A Brand Operating System (Brand OS) is the orchestration layer that keeps your brand:

  • consistent,
  • compliant,
  • and adaptive

across LLMs, agents, design tools, and products.

Brando vocab v1.3 provides the data model for that OS:

  • brando:Brand – core identity and defaults
  • brando:Context – situational modifiers (channel, audience, region, goal)
  • Brando:VerbalIdentity / Visual / Audio – expression tokens by modality
  • brando:Policy – governance and guard rails
  • brando:BrandedCategory – product/category alignment and vocabulary
  • brando:Campaign – time-bound overlays
  • brando:AutomationRule – event- and metric-driven behaviour changes

This page describes how those types fit into a Brand OS architecture.


1. Conceptual architecture

At a high level, a Brand OS has four layers:

  1. Source-of-truth layer

    • Brando JSON-LD / YAML files
    • Brand Knowledge Graph / triple store
    • Links into DAM, PIM, CMS, brand portals
  2. Governance & inference layer

    • Policy resolution (which brando:Policy applies?)
    • Automation rules (brando:AutomationRule)
    • Enforcement level and risk tagging
  3. Runtime integration layer

    • Adapters for:
      • LLMs and agents
      • MCP servers / tools
      • internal and external APIs
    • Prompt assembly and constraint injection
  4. Applications & channels

    • Chatbots, copilots, assistants
    • Web and app surfaces
    • Design and content tools

A simplified view:

+----------------------------+
|   Applications & Channels  |
|  (chatbots, UIs, tools)    |
+--------------+-------------+
               |
               v
+--------------+-------------+
| Runtime Integration Layer  |
|  - LLM / Agent adapters    |
|  - MCP / API glue          |
+--------------+-------------+
               |
               v
+--------------+-------------+
| Governance & Inference     |
|  - Policy resolution       |
|  - Automation rules        |
+--------------+-------------+
               |
               v
+--------------+-------------+
| Source of Truth            |
|  - Brando JSON-LD/YAML     |
|  - Brand Knowledge Graph   |
+----------------------------+

Brando vocab sits in the bottom two layers:

  • it defines the data structures,
  • and gives the governance layer a shared language for policies, tokens, and contexts.
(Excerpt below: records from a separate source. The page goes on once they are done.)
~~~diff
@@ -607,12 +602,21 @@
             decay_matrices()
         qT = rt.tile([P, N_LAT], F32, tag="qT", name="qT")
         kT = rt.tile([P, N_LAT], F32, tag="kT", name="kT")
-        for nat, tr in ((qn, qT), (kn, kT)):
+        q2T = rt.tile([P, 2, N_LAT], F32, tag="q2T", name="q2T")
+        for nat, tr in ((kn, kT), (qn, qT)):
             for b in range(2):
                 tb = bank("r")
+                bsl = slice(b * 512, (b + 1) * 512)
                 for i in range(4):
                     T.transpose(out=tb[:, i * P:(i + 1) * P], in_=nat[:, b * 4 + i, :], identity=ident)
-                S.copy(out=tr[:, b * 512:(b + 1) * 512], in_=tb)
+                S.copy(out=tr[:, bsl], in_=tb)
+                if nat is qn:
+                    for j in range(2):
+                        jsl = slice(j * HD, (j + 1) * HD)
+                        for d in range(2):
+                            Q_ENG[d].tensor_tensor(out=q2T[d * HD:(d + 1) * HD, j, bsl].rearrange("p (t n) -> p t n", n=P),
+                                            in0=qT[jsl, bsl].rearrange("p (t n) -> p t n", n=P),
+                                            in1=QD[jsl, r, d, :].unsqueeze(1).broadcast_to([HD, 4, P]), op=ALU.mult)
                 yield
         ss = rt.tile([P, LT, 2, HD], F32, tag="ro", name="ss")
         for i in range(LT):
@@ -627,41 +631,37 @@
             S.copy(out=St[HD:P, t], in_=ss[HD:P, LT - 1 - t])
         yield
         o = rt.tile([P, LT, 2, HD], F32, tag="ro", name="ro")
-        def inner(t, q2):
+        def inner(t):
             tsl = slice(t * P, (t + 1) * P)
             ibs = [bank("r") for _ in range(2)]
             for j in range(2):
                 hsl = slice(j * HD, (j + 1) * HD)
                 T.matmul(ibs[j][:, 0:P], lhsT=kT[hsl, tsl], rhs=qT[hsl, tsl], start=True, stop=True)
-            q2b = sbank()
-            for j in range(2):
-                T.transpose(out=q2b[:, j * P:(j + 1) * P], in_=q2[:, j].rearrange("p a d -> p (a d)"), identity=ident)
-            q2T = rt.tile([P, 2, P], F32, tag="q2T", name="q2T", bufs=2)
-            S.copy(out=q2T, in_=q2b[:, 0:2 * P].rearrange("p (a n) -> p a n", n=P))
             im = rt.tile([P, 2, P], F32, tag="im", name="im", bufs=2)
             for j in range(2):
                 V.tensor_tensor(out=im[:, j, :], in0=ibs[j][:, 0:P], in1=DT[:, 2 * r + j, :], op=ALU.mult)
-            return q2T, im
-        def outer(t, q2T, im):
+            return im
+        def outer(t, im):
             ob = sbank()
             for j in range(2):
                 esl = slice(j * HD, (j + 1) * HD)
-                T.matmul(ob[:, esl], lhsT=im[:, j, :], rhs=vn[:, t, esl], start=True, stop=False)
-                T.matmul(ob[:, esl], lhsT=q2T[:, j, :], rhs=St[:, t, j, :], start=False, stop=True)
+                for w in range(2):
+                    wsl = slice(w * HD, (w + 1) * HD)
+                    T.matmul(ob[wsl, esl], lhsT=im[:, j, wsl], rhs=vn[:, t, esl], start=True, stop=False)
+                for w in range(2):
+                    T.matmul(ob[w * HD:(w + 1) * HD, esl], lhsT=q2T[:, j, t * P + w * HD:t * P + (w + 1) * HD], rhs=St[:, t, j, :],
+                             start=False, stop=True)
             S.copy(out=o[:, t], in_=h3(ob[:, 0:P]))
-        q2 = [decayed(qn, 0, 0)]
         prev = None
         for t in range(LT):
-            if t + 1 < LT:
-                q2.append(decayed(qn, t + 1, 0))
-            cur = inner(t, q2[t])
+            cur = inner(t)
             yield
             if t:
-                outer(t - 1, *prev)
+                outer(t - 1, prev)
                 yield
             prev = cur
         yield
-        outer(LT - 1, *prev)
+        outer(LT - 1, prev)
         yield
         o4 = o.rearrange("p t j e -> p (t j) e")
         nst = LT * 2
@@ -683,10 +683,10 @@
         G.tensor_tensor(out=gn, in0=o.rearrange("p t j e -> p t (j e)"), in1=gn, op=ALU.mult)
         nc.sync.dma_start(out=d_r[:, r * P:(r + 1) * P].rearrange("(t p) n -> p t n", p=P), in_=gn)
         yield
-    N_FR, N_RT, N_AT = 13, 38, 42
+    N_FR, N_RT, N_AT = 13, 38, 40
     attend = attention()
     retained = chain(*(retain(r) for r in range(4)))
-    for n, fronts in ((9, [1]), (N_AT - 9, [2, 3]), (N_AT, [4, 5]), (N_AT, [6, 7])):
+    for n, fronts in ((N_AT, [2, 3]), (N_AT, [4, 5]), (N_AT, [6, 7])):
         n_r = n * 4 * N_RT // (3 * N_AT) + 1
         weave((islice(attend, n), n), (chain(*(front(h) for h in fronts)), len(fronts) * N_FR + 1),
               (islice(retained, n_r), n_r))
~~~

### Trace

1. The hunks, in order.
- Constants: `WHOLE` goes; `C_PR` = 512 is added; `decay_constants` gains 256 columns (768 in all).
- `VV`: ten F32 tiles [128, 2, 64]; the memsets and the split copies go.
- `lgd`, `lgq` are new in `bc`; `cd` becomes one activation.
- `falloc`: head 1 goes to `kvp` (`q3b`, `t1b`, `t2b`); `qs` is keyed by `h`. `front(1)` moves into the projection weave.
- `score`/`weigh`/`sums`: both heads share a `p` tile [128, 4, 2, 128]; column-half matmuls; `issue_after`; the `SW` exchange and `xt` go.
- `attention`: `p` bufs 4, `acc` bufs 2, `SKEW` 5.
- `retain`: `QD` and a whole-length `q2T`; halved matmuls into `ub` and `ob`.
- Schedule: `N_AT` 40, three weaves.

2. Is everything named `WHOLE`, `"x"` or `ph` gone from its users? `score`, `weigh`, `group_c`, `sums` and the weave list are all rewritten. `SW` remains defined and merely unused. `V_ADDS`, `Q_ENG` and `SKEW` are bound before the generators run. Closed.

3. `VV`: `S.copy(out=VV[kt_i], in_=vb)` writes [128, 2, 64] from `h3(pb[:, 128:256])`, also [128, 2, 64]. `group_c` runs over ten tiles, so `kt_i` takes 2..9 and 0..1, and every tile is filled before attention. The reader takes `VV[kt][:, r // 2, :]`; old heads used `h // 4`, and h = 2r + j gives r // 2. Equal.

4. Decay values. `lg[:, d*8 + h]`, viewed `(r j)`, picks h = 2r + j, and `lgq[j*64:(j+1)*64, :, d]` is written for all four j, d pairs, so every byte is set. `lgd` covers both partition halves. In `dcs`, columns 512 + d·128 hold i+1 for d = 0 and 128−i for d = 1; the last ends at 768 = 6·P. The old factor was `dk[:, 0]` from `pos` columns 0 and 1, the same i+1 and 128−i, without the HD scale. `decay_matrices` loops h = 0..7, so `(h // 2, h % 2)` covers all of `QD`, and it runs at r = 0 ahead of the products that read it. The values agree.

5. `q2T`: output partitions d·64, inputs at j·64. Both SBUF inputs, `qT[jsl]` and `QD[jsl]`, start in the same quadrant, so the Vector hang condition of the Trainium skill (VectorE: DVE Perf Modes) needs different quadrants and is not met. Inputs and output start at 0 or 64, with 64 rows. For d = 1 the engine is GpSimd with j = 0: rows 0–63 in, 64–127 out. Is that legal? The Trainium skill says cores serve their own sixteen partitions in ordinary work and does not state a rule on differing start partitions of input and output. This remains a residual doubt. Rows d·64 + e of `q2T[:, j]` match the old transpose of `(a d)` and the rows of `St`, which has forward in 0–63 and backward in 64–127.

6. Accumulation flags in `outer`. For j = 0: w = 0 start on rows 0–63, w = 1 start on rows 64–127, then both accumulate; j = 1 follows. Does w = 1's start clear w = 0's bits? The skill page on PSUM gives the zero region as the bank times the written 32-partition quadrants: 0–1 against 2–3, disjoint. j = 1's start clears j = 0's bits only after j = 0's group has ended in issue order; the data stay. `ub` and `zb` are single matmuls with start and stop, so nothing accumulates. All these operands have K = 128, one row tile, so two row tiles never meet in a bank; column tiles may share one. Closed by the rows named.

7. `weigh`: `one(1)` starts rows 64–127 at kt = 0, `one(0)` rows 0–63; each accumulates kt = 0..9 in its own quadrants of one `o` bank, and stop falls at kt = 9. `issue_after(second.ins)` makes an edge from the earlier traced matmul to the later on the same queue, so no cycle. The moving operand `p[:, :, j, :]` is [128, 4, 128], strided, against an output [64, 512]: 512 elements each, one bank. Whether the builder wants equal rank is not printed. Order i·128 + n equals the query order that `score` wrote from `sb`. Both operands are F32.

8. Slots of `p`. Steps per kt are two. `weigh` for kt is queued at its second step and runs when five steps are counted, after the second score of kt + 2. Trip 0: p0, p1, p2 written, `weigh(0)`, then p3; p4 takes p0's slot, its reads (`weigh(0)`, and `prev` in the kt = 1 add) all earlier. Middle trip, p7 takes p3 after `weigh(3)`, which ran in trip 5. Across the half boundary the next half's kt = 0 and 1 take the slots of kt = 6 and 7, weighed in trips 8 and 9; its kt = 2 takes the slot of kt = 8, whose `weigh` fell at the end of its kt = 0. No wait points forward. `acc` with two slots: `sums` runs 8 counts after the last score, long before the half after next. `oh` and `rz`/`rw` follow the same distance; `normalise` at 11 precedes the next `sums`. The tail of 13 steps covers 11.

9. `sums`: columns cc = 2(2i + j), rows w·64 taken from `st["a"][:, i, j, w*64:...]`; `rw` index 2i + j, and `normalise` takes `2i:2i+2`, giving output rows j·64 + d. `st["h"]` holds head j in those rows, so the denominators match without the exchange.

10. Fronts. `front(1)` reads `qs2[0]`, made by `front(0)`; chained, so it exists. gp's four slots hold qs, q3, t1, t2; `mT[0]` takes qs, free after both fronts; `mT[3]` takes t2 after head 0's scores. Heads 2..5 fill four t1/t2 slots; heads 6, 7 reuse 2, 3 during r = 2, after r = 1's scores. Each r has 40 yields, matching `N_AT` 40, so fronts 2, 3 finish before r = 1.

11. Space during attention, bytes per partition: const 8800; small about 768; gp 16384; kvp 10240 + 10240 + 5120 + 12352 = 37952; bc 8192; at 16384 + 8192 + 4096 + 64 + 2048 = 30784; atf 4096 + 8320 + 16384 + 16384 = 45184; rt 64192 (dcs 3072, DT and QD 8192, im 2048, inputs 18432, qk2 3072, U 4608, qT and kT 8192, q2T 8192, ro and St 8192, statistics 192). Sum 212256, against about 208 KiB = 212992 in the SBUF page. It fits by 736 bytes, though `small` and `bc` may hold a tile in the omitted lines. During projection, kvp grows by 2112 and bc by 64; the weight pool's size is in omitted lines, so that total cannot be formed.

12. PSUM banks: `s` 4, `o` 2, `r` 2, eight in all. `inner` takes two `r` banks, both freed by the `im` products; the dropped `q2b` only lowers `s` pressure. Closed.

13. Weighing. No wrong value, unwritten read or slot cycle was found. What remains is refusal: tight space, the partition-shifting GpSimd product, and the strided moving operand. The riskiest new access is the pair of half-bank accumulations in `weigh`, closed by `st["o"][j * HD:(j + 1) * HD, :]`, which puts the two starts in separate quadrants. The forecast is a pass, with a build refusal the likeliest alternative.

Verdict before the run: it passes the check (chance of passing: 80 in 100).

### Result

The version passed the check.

2. Brando types as the Brand OS data model

The Brando schema classes correspond closely to typical Brand OS concepts:

Brando type Brand OS role
brando:Brand Top-level brand entity (group, master brand, sub-brand, region, product brand)
brando:Context Situation where behaviour changes (channel, audience, task, jurisdiction)
Brando:VerbalIdentity Voice/tone/vocabulary presets
Brando:VisualIdentity Visual system / design tokens
Brando:AudioIdentity Sonic identity
brando:Policy Governance objects (brand/legal/compliance rules)
brando:BrandedCategory Brand-specific categories linked to GS1, UNSPSC, Google Product Taxonomy
brando:Campaign Time-bound overlays for seasonal or strategic campaigns
brando:AutomationRule Metric- or event-driven automation to adjust behaviour or enforcement

In practice, a Brand OS will:

  • store these as nodes in a knowledge graph or config store,
  • index them by @id,
  • use the relationships (brando:hasContext, brando:usesVerbal, brando:hasPolicy, etc.) to assemble runtime configurations.

3. Core Brand OS operations

A Brand OS repeatedly performs a small set of operations:

  1. Resolve brand and context

    • Identify which brando:Brand applies (e.g. “Northstar Bank UK”).
    • Resolve a brando:Context (e.g. “retail chatbot, UK, logged-in customer”).
  2. Gather tokens and policies

    • Walk relationships:

      • brando:usesVerbal
      • brando:usesVisual
      • brando:usesAudio
      • brando:hasPolicy
      • brando:hasProductCategory
      • brando:hasCampaign
    • Apply inheritance rules:

      • brando:inheritsTokens
      • brando:inheritsPolicies
  3. Evaluate automation rules

  4. For relevant brando:AutomationRule:

    • check brando:triggerType, brando:monitoredMetric, brando:dataSource,
    • decide whether actions in brando:automationAction should fire.
  5. Materialise runtime configuration

  6. Build application-specific artefacts:

    • system prompts and style blocks,
    • policy snippets/guard rails,
    • links to assets (brando:downloadableFile, brando:supportingFile),
    • integration IDs (brando:externalSystem, brando:externalSystemId).
  7. Enforce and log

  8. Use brando:enforcementLevel and brando:riskTag to determine:

    • what is mandatory vs advisory,
    • how to log or escalate violations.

4. Example: Single-request flow

A typical request flow for a chatbot or copilot using Brando looks like:

  1. Application identifies scope

Inputs might include:

  • brandId: "https://example.com/brand/northstar"
  • contextId: "https://example.com/brand/northstar/context/retail-chatbot"
  • userPersona: "Everyday saver"
  • productCategory: "https://example.com/brand/northstar/categories/savings-accounts"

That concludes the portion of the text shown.